Richard Pierce

Richard Pierce – author, poet, painter

Life

Day 238

Being back on BBC Radio Norfolk with Stephen Bumfrey yesterday was a blast. But I’d been more nervous than I can ever remember being when I walked down into Norwich. Three years since I’d been on “proper” radio, so maybe it’s understandable. In the end, I needn’t have worried. When we finished, I checked my phone, and we’d got lots of lovely feedback. It felt like I’d never been away, and the chemistry was still there, even after not having seen each other for such a long time.

There is a certain beauty in sitting in a professional radio studio, with one eye on the presenter you’re talking to, and one eye on the studio clock behind that presenter, always aware of the seconds ticking away, always aware that programmes are slotted together in a certain way, and that when the clock hits a certain time there are only x seconds left until you need to stop talking, and stop talking with a decent wind-up rather than cutting yourself off in mid-sentence. None of this over-running by a few seconds/minutes like we can afford to do on Radio Stradbroke, because there’s only an offline stream to follow us at 1pm. I’m very fortunate that I learned this quite early on when I first got the opportunity to be on people’s radios across the country. That day when I sat in a darkened studio in London and did 13 interviews with 13 different local radio stations down an ISDN line is fresh in my memory, and taught me that I had to be precise yet personable, that I had to listen to certain inflections in unseen presenters’ voices that would be cues to finish talking in the next seconds. I remember being so excited to do that succession of interviews, and buzzing for days afterwards.

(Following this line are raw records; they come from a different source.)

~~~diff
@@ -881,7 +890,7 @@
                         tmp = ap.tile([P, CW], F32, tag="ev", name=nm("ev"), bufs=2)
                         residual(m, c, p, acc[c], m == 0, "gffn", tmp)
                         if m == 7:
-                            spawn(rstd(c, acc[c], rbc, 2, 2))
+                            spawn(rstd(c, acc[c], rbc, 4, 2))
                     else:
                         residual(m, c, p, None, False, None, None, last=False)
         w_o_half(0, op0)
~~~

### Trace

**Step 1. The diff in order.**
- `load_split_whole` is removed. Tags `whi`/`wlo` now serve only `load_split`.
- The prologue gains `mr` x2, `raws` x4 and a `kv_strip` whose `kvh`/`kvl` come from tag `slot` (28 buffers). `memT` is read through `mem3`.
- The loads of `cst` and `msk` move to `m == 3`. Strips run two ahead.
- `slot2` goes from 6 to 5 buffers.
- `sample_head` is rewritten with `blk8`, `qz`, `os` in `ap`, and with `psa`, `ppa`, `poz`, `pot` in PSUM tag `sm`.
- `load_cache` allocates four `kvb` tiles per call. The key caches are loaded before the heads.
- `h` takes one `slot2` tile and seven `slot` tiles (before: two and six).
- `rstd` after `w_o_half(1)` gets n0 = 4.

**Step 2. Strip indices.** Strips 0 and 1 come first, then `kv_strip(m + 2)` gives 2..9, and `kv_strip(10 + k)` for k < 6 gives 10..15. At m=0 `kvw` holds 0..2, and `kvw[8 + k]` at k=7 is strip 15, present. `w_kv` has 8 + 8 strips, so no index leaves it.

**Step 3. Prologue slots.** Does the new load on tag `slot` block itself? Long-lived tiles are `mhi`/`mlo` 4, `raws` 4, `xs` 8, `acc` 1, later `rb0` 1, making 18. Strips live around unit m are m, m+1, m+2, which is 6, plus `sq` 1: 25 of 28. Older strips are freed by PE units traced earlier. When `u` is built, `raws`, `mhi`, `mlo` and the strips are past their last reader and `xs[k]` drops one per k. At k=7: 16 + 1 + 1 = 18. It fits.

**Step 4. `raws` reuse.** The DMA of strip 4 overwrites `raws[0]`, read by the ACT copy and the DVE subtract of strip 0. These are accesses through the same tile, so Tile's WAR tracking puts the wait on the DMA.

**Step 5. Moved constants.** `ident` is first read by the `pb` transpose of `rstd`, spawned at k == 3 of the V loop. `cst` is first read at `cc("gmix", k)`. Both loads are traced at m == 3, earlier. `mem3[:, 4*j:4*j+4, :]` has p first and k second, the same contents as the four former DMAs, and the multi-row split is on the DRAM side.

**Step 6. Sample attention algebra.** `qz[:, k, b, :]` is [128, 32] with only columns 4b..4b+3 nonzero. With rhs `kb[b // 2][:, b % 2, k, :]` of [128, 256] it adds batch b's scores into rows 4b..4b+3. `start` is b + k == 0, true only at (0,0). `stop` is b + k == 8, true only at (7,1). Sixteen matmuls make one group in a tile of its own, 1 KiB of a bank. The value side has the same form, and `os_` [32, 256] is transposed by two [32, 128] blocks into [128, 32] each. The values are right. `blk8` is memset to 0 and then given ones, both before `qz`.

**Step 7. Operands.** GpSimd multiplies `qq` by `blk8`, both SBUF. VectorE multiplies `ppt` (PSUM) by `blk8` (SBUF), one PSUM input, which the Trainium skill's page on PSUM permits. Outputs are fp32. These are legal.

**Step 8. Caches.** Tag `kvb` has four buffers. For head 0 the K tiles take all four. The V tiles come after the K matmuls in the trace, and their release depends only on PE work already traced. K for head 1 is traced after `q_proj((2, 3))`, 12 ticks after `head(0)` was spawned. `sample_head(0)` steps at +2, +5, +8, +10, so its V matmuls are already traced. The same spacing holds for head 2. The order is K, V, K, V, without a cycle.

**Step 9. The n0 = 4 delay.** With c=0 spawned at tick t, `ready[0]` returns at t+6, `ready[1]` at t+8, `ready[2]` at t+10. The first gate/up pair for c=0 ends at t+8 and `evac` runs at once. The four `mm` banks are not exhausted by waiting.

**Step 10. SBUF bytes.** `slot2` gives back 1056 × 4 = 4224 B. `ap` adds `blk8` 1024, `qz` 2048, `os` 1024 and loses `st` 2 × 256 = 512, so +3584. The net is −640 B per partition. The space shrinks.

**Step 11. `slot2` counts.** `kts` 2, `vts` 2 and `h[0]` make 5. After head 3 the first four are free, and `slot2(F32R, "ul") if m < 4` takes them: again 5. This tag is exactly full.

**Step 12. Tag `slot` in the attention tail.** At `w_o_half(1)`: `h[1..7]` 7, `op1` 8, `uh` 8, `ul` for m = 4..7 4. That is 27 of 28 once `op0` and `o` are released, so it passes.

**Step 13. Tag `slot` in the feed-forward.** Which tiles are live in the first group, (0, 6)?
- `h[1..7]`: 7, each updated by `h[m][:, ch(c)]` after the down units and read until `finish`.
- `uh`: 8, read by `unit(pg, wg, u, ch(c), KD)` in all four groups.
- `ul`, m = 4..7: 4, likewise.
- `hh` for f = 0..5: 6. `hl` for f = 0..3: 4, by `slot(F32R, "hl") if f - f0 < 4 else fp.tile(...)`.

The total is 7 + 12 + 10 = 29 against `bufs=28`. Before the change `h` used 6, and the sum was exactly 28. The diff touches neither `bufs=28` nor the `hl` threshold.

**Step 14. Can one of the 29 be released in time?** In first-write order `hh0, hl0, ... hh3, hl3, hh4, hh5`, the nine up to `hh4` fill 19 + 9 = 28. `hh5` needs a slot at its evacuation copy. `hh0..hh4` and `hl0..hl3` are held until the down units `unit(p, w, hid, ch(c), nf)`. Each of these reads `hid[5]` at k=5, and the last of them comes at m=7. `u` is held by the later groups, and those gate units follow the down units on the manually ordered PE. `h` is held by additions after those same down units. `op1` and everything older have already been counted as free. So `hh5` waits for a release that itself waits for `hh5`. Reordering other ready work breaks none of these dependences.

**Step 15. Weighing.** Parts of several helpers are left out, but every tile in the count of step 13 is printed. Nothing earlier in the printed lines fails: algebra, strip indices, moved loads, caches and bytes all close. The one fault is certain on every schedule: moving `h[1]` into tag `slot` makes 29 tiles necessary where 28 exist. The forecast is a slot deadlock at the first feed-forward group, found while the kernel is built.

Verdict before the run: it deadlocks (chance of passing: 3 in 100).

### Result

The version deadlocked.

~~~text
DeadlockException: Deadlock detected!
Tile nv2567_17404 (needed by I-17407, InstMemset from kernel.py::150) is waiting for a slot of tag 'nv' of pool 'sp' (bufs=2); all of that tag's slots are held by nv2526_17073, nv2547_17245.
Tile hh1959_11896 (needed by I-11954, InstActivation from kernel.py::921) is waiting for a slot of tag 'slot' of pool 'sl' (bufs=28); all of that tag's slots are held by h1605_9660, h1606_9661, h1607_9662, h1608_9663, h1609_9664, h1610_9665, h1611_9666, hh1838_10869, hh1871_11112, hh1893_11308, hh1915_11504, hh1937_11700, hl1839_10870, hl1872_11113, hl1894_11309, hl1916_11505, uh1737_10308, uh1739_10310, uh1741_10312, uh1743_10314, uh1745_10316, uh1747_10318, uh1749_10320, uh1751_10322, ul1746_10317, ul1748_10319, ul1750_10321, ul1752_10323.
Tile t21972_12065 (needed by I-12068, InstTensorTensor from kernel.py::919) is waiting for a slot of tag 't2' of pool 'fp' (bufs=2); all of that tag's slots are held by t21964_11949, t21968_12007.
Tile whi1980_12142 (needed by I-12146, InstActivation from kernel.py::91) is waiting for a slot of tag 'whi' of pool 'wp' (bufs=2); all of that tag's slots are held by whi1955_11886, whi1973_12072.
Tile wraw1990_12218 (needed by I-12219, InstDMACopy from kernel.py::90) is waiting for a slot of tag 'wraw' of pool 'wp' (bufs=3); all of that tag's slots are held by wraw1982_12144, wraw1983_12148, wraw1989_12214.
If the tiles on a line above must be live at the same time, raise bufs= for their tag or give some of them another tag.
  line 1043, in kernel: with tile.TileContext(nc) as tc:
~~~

A lot of people don’t realise that radio presenters don’t just pitch up five minutes before their show starts, nor that they don’t just make it up as they go along. The fact is that they put in as much work off air as they do on air. A four-hour programme will take four hours to prepare (on a good day). The systems in professional radio studios are vastly more complex than the primitive 1-mixer and two computers set-up I have here in the office (and I must admit I’d dearly love to learn how to use one of those complex desks they have), and rely on split-second timing. Even I often need three hours to put together my 3-hour shows, especially the New Music Friday shows which involve a lot of hunting around for something good to play. And however spontaneous radio sounds most of the time, it is spontaneity within an existing framework (yesterday, I was scheduled to be in the 15:20 slot, and we started our segment at 15:19:45, which is damn impressive – you can listen again here for a month after the show went out – and I have linked to the point at which we start talking). I do try to think of links between records. Yesterday, I tried to think of complete sentences and phrases to use once I got on air. And I had two sides of notes with bits highlighted that I could glance at so I got all the credits in for the artists involved in the making of Marina Florance’s Annie C. And the reaction to that song in the studio was amazing, better than I had expected. Goosebumps and silence. That’s how a good song is defined. And that made me very happy indeed.